It's just now dawning on me that I will be touring with this company. Granted, we only go to two more cities in the surrounding area (the furthest being 3 hours away I think), but talking to the asm tonight about piling in a van and trying to fit the luggage in and stopping at truck stops on the way (a van full of opera singers at a truck stop?) was a little more than I was ready to bear.

I really like this show. It's some of Handel's most inventive work. Agrippina sings an aria in the second half, "Ogni Vento," which is a positively triumphant little waltz, and another of her arias "Pensieri mi tormentate," has a downright modern feel to it as she does her own version of a mad scene, clamoring barefoot up the steps to hang on each gold throne in turn, screeching to the audience before she collapses at the footlights with the creepy supers in their punk wigs staring down at her.

Also in the second half, Nero sings an aria, "Quando invita la donna la mante," that has the feel of a drug haze, and it is, as his minions surround him feeding him cocktails and drugs. The modern dress and sentiment fits easily into the music and story. It's dirty and seedy and awful and terribly funny all at the same time. A bedroom farce told with some of the most unlikeable characters in human history.

It's nice to have such a scintillating cast (and I say that with no sarcasm whatsoever) as well.

Thank god for good work; life on the road would be all but unbearable without it.

Wednesday, January 10, 2007

A Valentine to Dysfunctional Families Everywhere


I thought I'd do some work on my score while watching a movie tonight. Got an account at a local video rental store, rented "Little Miss Sunshine," sat down to work, and didn't get a thing done. I was engrossed in this family that was nothing like mine but everything like mine.

As Leo Tolstoy once said (in one way or another), "All normal families are the same, each dysfunctional family is dysfunctional in its own way." This, however, does not keep us from recognizing ourselves in the mishaps of the Hoover family as they try to get their youngest, Olive, to the Little Miss Sunshine competition in Redondo Beach.

I laughed at their ridiculous behavior, covered my mouth in shock as they "stole" their grandfather out of the hospital, felt embarrassed as Olive began her routine at the pageant, and ultimately cried like a baby at the end over missing my own family, no matter how much we get on each other's nerves.

Family is family.
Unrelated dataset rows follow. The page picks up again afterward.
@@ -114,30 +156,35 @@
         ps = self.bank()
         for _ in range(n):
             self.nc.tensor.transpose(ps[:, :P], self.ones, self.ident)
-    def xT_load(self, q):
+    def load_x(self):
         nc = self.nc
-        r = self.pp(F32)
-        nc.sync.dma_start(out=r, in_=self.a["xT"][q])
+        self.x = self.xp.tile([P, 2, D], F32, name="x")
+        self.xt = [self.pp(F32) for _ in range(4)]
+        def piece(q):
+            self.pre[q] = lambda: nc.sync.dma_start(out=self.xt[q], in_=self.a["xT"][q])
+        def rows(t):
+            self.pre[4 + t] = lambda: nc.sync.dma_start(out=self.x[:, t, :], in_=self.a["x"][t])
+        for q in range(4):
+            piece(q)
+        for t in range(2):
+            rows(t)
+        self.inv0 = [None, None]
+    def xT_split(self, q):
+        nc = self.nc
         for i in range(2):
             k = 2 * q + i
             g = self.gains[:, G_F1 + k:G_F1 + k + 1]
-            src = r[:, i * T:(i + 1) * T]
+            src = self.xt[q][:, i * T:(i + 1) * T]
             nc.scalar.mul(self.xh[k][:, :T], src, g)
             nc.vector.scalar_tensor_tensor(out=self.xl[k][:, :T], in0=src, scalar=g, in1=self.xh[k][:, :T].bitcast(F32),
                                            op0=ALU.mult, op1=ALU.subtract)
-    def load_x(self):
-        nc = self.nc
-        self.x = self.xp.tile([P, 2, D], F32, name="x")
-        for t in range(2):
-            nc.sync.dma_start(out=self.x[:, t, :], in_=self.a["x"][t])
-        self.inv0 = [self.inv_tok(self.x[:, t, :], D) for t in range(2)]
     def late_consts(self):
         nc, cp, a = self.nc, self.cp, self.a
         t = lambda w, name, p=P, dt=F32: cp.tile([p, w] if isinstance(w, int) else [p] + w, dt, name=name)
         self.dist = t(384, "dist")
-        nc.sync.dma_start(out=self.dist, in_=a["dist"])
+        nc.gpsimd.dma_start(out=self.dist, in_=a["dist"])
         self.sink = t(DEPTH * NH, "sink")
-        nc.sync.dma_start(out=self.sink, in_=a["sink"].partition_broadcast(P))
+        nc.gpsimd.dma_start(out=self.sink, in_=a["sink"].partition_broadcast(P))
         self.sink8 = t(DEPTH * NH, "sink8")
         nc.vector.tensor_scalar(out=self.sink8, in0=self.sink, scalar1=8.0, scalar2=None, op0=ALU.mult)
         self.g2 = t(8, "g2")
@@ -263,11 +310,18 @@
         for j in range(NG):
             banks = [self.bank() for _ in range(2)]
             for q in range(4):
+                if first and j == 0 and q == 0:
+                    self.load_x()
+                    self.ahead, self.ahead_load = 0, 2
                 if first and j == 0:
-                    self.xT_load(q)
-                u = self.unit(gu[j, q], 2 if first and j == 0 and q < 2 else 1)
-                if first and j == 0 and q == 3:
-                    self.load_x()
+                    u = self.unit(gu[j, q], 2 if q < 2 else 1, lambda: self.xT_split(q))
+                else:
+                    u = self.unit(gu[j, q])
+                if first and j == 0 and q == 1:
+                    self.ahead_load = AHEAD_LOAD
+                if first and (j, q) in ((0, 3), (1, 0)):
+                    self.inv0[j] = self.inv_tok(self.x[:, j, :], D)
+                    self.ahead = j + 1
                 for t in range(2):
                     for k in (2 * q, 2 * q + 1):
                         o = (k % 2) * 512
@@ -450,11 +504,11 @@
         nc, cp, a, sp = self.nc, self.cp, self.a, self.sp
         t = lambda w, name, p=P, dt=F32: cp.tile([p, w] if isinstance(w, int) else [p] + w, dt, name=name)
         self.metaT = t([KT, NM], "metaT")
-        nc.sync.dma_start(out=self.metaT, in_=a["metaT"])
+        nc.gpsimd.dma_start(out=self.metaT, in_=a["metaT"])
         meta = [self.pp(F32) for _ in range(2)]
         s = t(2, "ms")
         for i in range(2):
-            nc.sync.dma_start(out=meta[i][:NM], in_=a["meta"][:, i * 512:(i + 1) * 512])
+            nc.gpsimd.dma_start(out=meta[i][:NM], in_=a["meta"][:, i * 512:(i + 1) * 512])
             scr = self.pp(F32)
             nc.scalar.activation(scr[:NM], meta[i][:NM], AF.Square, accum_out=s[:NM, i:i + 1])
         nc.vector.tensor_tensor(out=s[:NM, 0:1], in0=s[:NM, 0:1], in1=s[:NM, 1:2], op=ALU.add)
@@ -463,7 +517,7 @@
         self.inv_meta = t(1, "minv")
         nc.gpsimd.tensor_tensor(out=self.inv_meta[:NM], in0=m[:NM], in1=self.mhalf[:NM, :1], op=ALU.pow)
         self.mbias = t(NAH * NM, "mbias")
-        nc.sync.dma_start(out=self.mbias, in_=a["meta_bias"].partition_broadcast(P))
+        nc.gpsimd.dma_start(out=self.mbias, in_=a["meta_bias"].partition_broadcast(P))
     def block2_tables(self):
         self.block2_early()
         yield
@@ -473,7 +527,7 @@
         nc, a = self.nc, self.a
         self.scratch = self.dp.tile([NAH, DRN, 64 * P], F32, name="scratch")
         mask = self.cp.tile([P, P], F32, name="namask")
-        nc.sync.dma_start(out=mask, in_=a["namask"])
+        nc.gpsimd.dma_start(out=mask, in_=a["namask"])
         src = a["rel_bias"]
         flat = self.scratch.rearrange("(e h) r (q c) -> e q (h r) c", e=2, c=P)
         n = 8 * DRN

You smack each other around, use past embarrassments against each other, hold grudges, poke fun, talk about failures in hushed corners, yell at each other for no reason, stop talking all together for years, ruin holidays, nearly get in huge car accidents because you're throwing shit at each other while driving, steal crap out of each other's rooms, squabble over Happy Meal toys, lick all the cookies so no one else can eat them, and poke each other in the back of the neck until you all end up screaming simultaneously.
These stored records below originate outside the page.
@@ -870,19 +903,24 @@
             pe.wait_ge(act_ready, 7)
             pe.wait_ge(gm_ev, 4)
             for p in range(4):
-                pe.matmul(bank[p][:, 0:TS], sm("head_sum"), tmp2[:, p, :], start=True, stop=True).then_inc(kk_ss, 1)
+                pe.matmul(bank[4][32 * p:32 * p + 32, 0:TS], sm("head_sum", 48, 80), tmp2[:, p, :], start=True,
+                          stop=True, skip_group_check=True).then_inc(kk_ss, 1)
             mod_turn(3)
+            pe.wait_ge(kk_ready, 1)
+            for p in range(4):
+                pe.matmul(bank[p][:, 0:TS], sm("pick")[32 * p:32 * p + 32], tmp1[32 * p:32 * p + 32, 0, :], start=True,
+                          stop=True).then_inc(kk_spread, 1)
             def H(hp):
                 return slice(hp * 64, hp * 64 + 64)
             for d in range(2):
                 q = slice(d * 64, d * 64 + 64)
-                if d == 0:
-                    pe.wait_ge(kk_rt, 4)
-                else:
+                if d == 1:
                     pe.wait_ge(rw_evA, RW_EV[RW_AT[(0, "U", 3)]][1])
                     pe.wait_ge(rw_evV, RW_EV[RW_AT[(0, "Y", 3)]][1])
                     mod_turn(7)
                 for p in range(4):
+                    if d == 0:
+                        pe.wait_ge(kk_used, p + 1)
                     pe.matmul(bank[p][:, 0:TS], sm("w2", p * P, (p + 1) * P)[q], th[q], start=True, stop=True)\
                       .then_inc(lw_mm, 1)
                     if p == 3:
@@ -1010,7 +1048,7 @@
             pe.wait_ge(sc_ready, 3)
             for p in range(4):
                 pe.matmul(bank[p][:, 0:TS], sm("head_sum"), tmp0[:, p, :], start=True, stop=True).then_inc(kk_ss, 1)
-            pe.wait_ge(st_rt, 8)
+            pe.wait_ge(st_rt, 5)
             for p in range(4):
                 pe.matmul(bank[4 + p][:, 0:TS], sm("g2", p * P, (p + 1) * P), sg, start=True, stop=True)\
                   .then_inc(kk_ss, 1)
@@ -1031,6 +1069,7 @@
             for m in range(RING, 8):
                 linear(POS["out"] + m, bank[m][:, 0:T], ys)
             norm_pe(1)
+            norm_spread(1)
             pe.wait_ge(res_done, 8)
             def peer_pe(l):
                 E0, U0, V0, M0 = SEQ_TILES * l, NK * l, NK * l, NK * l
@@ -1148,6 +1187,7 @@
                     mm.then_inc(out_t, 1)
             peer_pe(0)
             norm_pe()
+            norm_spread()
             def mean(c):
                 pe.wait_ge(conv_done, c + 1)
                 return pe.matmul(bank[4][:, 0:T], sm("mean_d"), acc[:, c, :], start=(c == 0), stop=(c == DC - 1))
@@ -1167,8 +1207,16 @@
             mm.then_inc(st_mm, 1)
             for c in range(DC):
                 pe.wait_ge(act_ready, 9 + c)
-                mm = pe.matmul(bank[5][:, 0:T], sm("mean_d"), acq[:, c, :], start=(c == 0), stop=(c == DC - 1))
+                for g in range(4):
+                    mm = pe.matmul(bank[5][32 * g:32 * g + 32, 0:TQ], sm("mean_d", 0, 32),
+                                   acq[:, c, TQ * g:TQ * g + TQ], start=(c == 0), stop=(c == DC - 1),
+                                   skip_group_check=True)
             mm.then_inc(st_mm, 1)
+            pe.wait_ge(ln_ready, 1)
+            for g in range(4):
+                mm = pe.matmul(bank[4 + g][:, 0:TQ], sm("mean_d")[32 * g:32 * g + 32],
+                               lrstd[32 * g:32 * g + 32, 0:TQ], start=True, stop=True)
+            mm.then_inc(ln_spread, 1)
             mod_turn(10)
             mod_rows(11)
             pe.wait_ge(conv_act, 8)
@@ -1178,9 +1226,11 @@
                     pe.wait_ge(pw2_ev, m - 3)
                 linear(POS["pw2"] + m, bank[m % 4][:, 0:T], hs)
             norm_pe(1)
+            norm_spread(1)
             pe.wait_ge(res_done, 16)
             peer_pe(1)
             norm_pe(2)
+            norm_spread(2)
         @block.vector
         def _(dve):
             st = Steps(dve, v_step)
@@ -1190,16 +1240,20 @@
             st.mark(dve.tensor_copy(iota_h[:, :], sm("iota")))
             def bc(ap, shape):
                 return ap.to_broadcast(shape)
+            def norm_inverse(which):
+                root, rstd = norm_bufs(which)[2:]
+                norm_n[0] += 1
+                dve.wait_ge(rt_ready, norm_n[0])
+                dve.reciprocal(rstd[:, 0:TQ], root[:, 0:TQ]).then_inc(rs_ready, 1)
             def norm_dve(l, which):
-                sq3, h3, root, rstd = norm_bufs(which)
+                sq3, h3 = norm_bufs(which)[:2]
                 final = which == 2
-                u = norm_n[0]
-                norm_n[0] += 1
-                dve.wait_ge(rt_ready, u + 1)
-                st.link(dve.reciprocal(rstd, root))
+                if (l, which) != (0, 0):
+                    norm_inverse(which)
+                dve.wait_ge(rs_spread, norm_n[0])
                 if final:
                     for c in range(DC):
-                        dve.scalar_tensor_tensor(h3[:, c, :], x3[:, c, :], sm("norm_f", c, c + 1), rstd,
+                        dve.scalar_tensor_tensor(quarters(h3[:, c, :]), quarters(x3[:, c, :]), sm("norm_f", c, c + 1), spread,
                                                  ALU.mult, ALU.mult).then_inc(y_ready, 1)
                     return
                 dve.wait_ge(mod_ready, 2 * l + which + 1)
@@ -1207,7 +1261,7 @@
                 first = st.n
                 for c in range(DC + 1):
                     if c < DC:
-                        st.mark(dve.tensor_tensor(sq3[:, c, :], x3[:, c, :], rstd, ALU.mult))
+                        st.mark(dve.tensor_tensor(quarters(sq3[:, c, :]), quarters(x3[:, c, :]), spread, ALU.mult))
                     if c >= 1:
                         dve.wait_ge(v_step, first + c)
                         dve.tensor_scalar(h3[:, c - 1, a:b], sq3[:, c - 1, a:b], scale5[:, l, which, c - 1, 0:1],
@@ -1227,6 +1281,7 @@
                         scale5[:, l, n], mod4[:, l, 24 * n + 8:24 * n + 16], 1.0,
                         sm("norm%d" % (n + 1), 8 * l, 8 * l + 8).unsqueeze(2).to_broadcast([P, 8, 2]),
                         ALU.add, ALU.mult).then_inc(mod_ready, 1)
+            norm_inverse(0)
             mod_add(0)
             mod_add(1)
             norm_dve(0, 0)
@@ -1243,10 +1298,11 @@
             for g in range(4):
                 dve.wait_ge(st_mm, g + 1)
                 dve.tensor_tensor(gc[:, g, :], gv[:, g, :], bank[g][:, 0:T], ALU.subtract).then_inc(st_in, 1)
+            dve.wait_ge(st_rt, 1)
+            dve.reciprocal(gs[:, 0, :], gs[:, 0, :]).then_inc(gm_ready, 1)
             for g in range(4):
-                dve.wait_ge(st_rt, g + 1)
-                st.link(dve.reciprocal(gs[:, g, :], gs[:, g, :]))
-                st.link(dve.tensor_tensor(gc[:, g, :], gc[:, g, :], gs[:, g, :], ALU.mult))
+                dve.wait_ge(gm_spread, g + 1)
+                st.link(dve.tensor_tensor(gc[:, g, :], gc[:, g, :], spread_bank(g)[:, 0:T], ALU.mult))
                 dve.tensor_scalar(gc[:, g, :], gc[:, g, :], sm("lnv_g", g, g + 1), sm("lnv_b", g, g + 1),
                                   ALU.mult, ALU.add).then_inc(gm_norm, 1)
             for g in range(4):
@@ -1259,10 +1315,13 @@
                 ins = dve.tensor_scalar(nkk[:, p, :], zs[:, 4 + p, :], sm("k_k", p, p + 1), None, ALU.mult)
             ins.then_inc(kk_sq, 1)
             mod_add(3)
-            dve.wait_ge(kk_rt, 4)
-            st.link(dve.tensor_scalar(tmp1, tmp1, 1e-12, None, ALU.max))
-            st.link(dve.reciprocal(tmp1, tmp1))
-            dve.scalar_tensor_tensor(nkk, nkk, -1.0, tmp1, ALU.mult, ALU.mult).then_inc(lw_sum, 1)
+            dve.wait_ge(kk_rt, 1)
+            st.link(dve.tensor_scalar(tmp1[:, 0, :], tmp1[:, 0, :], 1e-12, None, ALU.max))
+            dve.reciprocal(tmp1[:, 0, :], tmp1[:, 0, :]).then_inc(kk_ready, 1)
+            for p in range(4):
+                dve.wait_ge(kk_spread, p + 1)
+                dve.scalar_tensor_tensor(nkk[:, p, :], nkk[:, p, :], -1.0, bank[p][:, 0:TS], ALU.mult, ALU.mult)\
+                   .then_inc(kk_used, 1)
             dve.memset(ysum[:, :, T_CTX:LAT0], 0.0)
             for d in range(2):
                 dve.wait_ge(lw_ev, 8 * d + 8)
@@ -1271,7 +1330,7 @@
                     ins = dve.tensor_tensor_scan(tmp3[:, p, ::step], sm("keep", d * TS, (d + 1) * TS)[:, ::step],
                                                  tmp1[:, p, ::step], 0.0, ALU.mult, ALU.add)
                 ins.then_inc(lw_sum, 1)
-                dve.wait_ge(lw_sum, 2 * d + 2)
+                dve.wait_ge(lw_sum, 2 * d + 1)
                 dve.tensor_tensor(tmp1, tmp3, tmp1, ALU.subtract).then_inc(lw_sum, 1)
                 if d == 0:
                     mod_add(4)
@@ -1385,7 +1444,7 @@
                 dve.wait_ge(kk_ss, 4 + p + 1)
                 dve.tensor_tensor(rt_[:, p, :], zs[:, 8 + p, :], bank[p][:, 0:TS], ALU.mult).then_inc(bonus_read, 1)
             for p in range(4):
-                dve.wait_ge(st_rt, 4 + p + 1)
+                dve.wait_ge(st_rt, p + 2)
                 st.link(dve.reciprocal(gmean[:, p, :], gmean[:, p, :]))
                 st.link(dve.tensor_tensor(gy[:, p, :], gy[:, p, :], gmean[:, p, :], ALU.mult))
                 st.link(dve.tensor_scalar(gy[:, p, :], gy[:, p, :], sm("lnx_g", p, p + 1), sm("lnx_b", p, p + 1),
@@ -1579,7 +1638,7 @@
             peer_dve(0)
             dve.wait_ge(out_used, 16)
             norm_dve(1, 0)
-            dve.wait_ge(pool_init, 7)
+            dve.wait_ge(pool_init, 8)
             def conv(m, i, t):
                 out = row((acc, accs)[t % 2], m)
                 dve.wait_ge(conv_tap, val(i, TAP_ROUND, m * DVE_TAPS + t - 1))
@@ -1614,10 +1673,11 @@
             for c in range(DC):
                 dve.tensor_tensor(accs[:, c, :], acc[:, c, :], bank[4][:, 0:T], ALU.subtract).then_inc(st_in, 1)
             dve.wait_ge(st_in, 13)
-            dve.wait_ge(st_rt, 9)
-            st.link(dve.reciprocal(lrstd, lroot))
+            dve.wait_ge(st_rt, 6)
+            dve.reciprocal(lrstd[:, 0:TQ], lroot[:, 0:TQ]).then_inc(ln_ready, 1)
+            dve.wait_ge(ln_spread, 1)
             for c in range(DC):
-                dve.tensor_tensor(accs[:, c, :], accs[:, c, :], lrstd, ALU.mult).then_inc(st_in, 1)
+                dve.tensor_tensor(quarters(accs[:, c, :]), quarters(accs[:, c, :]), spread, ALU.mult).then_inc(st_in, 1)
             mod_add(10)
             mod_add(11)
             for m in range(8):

But when the chips are down, you show up. You love each other....or at the very least, you pat each other on the back and say it's going to be okay. I've hated every family member I have at least once in my life, but I wouldn't be anywhere without them and I can't imagine my life in their absence. They are my laughter, my history, my roots and my redemption. And on my worst days, I thank heavens for a good family joke.

Maybe the old fool would like a pickle...just like Jenny.

See the movie.

Sunday, January 07, 2007

Blown Away

It's really windy tonight. The trees are casting strange moving shadows on the wall in my room and the sound is sometimes overwhelming, reminding me somewhat of a tidal ocean crashing against the side of the house. I feel sturdy in here but with every gusty crash I feel nerves creep in. I don't particularly like extreme weather but am somehow a magnet for it wherever I go.

The picture is Chai, of course, my new best friend. He has taken to lounging lackadaisically on my bed while I'm working. Last night he chased constantly after my papers wherever I set them. He is as perverse and anti-work as any cat I've ever met.

I went to dinner and a movie tonight with people from the opera. We saw "History Boys," the Alan Bennett play-cum-movie about British prep-school boys in the eighties and the long debate over teaching for test scores or teaching how to think. I thought the film was beautiful and raw and sexually/emotionally/ideally edgy in a way Americans can very rarely perform. It makes me wish I'd seen the stage play as I've read in several places that the play runs rings around the film. It's exactly the same cast, so I'm curious how the production transferred (and how it could fall - in some people's eyes - so completely short in the film incarnation).


Rehearsals are going very well. We will finish the architecture of the piece tomorrow or the next day, which is fast work. The arias still need loads of work and the recits are pure hell in their length and specificity, but we are getting there and having a few big laughs along the way. The pic to the left is a constant in most opera rehearsal rooms: cough drops and antibacterial gel. It's unbelieveable how much of this stuff we go through. All performers fear illness in the course of a show, but singers are by far the most paranoid. I think because, while dancers and most actors can perform while they've got a cold, singers really cannot. If a voice is compromised by intense congestion or (heaven forbid) throat pain, the performance is lost. What a precarious place to be. For some, even the suggestion of a throat tickle leads to a hypochondriac fit.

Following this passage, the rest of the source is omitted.